Patient v Payment Centric Healthcare Delivery

The Health Market Series 

Continuing observations on the nature of the US Healthcare market.

We know that the US health market is different, peculiar by world standards, and incomprehensibly complex. We know that it is difficult to understand as a market because the person receiving the care is not the same person directly paying for care. We have government regulation but the means of delivery are not owned by the government. 

Multi-party structures disrupt normal market information exchange about service definition, cost, and quality. The result is an endless and constantly changing set of definitions, rules and regulations, and third parties defining the experience. 

If healthcare was a sentence, “patient” would be the object and not the subject or the verb. Even if we substitute “person” or “consumer” for the patient, the way healthcare is delivered always makes the person receiving the service the object of action by somebody else. Given the asymmetry of knowledge, experience, and professional control structure, could it ever be otherwise? 

If we add the complexity of payment, we see the “patient-person-consumer” has limitations on what services are available, who delivers them, and under what conditions because what action is done is pre-determined by somebody, not the patient. What’s different is that there are many, many people and not a single source like the government. 

So far, the idea of healthcare as patient-centric seems far-fetched. Aspirational at best. A mere marketing concept. A feel-good-ism. 

A work of great influence on the understanding of health care delivery in our culture is the historical account rendered in The Social Transformation of American Medicine by Paul Starr, 1982. This book details how healthcare evolved in the US up to about 1980. It documents an evolution from profession-centric to institution-centric to corporate-centric, the dawn of the Healthcare Cartel and the medical-industrial complex. 

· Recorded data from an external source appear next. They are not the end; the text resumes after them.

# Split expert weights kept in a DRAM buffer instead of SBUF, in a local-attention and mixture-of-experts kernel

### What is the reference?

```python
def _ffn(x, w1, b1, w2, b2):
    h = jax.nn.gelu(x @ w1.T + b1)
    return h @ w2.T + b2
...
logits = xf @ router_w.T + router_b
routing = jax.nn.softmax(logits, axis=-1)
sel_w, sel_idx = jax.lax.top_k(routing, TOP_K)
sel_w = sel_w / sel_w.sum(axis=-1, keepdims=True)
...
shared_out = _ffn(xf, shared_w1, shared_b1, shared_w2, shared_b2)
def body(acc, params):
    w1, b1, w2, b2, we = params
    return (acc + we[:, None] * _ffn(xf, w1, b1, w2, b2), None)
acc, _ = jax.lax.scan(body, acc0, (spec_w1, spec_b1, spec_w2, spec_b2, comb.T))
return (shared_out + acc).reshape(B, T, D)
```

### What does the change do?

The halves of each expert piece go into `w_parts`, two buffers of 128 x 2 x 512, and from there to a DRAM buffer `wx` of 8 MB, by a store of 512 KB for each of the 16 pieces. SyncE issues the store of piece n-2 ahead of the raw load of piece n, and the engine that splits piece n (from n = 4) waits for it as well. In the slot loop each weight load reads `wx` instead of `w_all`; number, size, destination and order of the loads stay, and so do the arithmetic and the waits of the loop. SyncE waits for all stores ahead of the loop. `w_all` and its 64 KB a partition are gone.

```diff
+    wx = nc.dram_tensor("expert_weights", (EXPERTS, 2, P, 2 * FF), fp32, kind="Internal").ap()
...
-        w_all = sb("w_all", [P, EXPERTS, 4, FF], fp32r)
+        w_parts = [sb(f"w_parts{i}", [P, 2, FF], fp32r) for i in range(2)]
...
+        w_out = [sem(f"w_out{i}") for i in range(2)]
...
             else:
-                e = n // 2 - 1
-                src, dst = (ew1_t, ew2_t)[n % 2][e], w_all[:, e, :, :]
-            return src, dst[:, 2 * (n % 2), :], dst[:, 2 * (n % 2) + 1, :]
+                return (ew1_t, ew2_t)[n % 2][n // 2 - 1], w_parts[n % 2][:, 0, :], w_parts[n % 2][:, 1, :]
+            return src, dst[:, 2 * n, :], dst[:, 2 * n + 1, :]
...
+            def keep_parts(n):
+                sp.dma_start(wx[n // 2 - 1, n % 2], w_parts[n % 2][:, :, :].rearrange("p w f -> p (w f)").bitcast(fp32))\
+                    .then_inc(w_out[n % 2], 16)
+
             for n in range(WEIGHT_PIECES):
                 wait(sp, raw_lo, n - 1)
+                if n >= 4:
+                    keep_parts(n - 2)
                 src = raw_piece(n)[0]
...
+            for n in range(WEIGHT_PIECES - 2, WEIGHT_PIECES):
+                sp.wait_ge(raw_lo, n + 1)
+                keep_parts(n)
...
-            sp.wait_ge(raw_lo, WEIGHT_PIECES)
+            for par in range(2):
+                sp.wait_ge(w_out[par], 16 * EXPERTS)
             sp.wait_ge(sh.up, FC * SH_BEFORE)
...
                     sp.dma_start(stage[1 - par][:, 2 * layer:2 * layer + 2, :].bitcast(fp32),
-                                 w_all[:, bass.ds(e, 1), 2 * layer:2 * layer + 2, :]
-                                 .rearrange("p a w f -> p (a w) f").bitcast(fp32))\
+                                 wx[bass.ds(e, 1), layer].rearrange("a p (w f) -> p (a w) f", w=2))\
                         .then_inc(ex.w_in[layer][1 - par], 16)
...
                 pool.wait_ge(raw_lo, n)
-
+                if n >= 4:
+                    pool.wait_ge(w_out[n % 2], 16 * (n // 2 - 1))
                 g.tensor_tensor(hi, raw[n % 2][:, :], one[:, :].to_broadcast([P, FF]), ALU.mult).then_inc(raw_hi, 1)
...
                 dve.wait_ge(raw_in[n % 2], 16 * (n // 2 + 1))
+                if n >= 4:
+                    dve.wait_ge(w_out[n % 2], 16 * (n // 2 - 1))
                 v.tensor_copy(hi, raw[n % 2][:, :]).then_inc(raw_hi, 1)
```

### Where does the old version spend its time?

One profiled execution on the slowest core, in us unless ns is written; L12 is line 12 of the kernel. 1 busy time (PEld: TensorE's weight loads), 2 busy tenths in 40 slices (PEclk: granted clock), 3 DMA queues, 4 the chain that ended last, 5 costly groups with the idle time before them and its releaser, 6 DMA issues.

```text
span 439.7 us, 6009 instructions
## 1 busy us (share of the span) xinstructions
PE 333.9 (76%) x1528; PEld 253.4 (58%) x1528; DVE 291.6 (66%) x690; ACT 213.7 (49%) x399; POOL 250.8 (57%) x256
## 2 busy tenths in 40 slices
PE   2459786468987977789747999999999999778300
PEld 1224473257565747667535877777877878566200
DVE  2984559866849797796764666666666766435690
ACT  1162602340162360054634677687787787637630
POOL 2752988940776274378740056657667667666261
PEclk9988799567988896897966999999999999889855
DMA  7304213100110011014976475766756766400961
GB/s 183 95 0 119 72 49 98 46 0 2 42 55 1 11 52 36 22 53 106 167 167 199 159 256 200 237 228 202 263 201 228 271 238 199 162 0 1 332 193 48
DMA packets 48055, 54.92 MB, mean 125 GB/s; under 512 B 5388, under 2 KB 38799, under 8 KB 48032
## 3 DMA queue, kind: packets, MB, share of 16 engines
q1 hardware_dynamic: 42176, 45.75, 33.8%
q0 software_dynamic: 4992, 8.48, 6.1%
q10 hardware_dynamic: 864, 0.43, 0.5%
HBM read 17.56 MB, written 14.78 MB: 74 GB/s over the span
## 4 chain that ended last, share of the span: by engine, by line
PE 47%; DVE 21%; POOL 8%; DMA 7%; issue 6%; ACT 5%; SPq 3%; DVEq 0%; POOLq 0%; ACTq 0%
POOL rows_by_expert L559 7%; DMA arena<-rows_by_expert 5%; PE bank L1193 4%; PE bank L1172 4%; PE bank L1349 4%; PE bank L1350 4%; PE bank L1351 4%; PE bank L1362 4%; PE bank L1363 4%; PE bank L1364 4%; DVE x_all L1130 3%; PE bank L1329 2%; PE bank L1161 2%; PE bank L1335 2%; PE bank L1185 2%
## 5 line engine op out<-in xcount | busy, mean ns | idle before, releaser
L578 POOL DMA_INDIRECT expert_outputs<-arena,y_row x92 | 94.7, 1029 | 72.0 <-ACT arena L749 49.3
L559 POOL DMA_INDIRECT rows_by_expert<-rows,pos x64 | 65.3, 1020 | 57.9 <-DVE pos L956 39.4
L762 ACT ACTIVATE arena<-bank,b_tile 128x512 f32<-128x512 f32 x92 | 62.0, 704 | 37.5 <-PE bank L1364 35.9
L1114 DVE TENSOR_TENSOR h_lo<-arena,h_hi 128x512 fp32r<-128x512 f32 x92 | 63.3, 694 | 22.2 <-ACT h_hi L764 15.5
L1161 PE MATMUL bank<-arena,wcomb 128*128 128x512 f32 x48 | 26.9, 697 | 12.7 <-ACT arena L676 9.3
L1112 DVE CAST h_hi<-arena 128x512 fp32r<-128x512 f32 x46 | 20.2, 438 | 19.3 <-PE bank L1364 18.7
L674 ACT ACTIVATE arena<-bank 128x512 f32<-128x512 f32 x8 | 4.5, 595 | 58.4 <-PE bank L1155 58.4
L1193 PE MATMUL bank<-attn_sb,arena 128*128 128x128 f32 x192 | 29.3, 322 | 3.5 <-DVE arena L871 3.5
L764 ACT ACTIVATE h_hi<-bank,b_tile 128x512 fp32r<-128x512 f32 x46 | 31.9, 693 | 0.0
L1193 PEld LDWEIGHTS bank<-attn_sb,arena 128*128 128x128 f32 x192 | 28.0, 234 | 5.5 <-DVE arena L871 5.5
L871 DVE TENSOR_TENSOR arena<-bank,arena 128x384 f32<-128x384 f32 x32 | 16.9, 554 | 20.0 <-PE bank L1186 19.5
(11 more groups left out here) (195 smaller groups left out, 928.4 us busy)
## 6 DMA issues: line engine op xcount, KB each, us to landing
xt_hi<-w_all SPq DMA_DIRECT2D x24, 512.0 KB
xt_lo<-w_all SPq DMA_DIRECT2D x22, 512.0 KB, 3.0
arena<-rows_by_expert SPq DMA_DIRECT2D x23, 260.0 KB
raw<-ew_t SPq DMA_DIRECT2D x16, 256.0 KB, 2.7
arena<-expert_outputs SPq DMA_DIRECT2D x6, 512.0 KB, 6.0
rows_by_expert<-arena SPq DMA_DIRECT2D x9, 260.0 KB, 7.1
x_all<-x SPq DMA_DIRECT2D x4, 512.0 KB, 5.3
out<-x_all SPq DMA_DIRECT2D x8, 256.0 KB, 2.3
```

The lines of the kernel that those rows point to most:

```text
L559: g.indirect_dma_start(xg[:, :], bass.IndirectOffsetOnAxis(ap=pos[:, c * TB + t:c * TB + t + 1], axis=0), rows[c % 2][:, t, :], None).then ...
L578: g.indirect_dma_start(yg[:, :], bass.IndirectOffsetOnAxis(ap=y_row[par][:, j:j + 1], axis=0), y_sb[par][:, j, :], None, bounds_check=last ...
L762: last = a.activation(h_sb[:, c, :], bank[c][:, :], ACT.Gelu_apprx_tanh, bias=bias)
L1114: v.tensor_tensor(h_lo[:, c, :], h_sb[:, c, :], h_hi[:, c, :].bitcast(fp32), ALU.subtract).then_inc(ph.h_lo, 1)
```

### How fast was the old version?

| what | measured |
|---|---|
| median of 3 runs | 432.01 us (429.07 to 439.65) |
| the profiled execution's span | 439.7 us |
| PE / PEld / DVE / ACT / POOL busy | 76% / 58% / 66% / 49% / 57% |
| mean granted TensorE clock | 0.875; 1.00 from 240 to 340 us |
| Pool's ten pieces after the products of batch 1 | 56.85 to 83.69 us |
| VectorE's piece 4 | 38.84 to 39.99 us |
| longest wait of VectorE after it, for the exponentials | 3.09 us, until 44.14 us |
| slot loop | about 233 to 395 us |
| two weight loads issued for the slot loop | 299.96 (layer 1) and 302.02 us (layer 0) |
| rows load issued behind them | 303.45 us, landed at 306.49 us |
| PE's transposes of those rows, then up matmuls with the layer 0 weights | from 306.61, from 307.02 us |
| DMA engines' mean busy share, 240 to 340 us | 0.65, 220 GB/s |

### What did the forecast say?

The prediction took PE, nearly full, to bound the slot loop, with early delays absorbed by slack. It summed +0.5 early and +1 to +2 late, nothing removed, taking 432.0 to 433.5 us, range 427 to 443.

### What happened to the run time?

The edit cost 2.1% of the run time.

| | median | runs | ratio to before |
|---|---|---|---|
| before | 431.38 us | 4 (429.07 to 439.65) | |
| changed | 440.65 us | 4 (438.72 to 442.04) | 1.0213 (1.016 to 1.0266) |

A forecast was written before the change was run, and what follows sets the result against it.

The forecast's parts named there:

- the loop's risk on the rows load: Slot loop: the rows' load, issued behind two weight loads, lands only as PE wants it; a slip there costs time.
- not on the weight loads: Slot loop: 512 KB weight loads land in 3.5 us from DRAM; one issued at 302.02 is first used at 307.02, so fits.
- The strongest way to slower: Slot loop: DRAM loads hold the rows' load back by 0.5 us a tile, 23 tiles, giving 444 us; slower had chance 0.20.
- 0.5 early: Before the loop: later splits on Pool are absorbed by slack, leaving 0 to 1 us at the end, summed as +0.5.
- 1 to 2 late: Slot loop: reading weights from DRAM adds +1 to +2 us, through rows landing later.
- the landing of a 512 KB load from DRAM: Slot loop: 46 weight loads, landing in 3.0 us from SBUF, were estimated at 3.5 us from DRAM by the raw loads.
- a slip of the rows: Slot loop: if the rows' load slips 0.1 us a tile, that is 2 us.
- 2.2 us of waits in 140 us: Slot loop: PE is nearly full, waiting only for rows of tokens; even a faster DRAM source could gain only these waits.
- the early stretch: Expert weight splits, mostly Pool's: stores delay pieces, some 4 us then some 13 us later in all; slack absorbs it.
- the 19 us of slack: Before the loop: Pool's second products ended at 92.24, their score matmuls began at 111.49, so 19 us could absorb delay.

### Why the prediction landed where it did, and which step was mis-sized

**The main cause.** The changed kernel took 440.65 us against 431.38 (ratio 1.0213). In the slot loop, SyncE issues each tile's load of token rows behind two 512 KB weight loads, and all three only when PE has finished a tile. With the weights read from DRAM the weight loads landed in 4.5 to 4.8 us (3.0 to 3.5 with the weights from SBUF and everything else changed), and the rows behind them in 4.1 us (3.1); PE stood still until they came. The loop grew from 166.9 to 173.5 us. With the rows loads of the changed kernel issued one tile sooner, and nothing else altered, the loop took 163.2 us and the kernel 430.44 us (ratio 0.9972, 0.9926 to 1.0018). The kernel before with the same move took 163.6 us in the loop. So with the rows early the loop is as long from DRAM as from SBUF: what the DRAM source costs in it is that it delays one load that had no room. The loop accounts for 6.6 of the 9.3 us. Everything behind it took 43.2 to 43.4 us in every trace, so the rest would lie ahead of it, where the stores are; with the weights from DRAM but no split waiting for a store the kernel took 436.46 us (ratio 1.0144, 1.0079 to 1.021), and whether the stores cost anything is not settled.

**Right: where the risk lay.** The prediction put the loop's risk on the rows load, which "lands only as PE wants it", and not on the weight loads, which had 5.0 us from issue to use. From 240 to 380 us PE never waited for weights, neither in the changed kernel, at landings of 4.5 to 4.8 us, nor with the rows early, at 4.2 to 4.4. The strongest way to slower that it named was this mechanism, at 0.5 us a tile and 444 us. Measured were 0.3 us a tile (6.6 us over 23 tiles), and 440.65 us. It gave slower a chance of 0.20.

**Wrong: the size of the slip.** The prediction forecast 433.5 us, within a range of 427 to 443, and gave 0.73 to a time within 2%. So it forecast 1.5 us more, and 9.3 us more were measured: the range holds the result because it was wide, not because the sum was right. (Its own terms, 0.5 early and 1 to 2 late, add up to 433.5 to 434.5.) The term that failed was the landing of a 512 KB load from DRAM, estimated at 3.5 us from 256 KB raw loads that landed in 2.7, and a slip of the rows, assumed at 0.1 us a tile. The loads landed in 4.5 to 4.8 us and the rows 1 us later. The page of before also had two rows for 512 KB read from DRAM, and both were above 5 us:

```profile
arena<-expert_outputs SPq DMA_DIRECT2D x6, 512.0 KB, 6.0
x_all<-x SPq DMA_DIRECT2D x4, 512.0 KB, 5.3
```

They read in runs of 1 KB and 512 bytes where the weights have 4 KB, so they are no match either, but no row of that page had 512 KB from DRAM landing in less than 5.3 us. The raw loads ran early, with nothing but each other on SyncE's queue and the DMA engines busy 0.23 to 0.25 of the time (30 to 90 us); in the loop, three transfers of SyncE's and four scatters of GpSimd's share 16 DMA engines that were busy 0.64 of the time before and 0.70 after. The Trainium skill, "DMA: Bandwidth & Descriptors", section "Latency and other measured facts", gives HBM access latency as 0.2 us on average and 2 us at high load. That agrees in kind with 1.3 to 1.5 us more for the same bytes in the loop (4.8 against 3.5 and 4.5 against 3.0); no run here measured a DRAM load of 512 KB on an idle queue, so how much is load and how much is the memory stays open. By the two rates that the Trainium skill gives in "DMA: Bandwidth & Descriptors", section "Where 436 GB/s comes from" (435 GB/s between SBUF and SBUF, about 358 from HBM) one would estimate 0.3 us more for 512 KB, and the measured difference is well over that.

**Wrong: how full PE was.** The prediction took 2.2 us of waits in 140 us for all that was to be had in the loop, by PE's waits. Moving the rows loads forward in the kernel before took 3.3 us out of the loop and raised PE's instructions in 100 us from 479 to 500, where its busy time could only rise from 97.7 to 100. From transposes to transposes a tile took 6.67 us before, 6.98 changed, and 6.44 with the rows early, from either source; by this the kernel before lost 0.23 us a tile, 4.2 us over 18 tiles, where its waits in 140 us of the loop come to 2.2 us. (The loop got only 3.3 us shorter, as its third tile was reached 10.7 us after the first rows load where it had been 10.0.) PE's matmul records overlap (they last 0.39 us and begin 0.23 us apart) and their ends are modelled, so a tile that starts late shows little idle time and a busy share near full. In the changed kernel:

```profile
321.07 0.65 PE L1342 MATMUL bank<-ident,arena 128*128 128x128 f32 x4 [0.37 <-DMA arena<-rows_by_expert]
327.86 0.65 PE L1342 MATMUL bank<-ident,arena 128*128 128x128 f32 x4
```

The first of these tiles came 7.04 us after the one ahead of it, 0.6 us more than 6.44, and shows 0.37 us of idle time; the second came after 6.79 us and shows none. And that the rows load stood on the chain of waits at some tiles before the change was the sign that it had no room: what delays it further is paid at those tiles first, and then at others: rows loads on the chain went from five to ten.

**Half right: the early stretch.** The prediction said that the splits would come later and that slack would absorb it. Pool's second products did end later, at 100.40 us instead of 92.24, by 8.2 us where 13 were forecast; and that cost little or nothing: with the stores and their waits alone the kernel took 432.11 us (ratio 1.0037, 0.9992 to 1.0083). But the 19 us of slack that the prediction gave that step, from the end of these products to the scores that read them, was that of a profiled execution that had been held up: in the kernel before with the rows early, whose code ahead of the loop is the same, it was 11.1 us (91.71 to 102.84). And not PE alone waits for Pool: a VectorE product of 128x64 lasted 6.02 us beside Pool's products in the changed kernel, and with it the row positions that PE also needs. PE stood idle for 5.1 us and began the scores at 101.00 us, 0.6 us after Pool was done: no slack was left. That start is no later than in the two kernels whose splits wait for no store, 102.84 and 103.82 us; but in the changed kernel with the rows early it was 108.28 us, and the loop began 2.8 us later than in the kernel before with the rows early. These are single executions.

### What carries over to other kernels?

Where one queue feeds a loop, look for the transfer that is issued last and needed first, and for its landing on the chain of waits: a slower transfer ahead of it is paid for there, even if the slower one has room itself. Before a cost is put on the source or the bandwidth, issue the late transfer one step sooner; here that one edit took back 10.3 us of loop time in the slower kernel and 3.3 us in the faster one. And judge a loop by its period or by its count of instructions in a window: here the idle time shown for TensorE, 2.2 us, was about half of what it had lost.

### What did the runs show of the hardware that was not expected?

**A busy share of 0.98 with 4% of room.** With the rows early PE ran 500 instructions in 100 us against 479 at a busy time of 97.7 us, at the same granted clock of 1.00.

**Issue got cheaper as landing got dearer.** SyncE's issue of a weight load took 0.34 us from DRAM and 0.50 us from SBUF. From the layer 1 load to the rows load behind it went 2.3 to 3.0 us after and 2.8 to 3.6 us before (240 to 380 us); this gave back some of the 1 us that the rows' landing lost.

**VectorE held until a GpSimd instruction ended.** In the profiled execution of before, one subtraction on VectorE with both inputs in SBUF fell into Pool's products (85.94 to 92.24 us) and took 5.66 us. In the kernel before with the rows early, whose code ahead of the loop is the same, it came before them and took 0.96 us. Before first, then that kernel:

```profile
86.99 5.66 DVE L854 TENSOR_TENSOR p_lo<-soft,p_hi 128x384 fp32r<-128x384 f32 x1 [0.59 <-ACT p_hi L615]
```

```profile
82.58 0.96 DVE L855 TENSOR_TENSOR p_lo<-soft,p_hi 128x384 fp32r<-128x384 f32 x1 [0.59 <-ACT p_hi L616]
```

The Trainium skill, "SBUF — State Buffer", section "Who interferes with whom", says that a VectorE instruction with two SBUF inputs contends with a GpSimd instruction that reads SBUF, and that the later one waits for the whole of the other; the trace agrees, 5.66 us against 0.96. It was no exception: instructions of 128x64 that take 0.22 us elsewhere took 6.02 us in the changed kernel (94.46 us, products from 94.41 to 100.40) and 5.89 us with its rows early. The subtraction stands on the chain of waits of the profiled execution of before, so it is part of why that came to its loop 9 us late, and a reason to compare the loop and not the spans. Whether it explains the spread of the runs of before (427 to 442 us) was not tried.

After 1980, one could add administrative-centric as DRG’s and other government programs began to drive what constitutes payment for defined services. The influence of government along with its corporate-sponsored large health plan distribution system can now be thought of as a payment-centric model of healthcare.

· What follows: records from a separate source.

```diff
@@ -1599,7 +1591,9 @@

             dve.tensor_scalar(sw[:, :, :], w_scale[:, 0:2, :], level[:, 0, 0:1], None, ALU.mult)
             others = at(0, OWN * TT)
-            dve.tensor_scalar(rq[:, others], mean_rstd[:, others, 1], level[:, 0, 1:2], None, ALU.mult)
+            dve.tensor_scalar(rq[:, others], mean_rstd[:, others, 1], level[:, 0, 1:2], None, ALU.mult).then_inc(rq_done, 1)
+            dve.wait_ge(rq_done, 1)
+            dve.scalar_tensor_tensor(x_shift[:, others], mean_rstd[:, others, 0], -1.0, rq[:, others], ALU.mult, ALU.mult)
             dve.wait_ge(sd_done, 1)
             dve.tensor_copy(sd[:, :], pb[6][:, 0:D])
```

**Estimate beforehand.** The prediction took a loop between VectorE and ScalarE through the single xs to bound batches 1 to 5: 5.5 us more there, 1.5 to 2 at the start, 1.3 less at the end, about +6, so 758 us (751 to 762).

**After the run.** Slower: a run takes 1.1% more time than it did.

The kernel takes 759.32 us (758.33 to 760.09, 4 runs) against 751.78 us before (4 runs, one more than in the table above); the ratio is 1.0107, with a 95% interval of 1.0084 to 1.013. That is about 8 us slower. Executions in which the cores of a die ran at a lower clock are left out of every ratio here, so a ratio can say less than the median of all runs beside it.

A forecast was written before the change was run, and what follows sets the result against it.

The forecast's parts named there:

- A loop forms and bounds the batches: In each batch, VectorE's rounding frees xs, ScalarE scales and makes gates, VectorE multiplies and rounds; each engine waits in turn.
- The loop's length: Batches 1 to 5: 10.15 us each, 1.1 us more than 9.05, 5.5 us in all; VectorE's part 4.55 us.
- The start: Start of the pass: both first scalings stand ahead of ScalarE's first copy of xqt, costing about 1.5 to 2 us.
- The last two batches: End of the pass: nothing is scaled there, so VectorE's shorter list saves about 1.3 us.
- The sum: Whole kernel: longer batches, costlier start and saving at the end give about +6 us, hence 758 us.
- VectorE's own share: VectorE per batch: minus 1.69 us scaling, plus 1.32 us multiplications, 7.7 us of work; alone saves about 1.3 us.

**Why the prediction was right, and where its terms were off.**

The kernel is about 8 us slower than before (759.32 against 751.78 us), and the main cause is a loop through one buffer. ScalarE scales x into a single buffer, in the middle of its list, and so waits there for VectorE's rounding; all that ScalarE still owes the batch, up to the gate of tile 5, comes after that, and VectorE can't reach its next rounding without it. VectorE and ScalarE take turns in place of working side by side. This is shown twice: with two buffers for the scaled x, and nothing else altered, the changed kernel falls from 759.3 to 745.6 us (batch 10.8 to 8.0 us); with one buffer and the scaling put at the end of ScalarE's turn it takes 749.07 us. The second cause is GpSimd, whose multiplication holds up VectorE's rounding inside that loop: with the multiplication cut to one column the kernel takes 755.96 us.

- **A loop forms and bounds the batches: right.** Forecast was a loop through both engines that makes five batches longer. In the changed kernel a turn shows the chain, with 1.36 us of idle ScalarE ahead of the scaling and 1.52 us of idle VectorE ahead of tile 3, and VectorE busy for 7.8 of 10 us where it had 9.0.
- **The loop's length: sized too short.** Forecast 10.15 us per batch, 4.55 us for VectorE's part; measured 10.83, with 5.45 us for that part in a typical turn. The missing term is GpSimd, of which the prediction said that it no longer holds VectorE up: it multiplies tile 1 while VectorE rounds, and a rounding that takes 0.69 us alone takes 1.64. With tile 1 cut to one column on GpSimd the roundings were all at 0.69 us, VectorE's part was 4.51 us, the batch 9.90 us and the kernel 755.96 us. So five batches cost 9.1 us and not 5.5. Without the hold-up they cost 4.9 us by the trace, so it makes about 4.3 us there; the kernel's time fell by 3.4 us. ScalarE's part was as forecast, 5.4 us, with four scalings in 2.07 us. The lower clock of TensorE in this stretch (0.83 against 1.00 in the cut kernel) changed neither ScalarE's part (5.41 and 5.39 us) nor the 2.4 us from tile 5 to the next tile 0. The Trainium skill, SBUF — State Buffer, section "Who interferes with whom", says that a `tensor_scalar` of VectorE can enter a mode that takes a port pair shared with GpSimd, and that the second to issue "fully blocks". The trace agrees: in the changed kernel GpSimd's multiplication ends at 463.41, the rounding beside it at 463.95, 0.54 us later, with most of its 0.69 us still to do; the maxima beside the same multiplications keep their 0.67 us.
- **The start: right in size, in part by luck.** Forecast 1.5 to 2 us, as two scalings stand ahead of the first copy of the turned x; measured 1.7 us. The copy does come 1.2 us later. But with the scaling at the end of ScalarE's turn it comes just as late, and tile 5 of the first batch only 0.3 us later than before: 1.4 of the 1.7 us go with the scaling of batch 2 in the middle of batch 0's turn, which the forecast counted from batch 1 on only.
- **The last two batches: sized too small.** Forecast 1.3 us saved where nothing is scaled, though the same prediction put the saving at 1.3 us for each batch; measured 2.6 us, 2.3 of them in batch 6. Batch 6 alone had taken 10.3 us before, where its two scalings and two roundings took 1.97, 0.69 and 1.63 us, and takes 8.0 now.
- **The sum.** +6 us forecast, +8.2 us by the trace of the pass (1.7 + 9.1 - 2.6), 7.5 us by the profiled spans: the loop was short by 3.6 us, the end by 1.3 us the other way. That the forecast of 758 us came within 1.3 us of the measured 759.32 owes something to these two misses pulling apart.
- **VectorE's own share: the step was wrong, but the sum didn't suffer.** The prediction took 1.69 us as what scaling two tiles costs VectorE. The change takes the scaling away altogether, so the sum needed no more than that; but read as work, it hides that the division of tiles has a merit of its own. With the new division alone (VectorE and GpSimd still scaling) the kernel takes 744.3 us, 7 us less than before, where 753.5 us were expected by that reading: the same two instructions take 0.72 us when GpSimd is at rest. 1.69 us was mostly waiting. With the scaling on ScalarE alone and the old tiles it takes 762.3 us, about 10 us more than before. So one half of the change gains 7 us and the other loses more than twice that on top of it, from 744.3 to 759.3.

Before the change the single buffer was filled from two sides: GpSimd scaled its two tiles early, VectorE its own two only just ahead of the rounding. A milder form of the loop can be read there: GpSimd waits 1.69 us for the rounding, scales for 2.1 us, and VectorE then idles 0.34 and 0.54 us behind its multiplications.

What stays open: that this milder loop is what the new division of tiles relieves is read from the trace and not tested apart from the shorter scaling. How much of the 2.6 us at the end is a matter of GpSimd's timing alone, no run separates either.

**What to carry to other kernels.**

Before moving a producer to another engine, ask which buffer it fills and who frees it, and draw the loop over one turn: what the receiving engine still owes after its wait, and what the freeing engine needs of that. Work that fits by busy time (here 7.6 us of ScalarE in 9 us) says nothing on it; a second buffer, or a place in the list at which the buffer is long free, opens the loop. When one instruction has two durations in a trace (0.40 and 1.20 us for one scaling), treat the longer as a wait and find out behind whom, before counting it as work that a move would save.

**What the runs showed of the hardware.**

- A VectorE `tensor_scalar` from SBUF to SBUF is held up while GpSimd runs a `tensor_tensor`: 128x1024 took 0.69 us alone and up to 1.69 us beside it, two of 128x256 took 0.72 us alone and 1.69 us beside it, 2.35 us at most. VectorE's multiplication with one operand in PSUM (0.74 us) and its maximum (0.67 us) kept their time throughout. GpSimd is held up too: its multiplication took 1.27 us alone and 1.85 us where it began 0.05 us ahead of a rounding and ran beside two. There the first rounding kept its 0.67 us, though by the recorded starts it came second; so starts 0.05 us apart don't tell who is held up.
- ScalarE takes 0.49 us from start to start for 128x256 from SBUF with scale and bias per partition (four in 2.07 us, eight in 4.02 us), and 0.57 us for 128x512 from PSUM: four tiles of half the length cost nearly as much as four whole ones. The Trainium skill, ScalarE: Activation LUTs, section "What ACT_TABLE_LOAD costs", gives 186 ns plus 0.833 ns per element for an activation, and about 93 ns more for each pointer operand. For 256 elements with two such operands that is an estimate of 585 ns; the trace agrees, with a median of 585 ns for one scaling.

It has been often mused that even if someone had a cure for cancer, it couldn’t be used if it didn’t have a CPT code (government recognized payment code). No care happens without payment assurance. Assurance comes from somebody else and not the person who needs the service. 

Patient-centric, which so far in our history has never existed, is now reduced not to a definition or set of actions or shared authority or agency, but to a series of descriptors. 

In general, the descriptions are a series of attributes that focus on what a patient wants or needs…as interpreted by health professionals and delivered through a payment-centric system. But throw in “holistically” or “individualized” or “shared-decision making “and you get the picture.  

How could there be actual patient-centric healthcare? Through realigning the healthcare market such that the health service and the payment for the service occur between the same two parties. Like other markets. Where choice and accountability are distributed and shared. 

If patients had to pay directly for each service delivered then providers of service would begin to focus on patients in the same way any business focuses on delivering customer service. This is not the same as regulation-free healthcare, but it would cause more focus on patients-persons-consumers. And the power asymmetry between professional control structure and patients would become more equal. 

Changing the payment system for healthcare is not likely to happen in the US. We are talking about altering a $4 Trillion size ox. It is most likely that payment-centric healthcare will always dominate over patient-centric healthcare. 

But who knows? If knowledge is power, perhaps we will eventually see a change through distributed knowledge and greater transparency.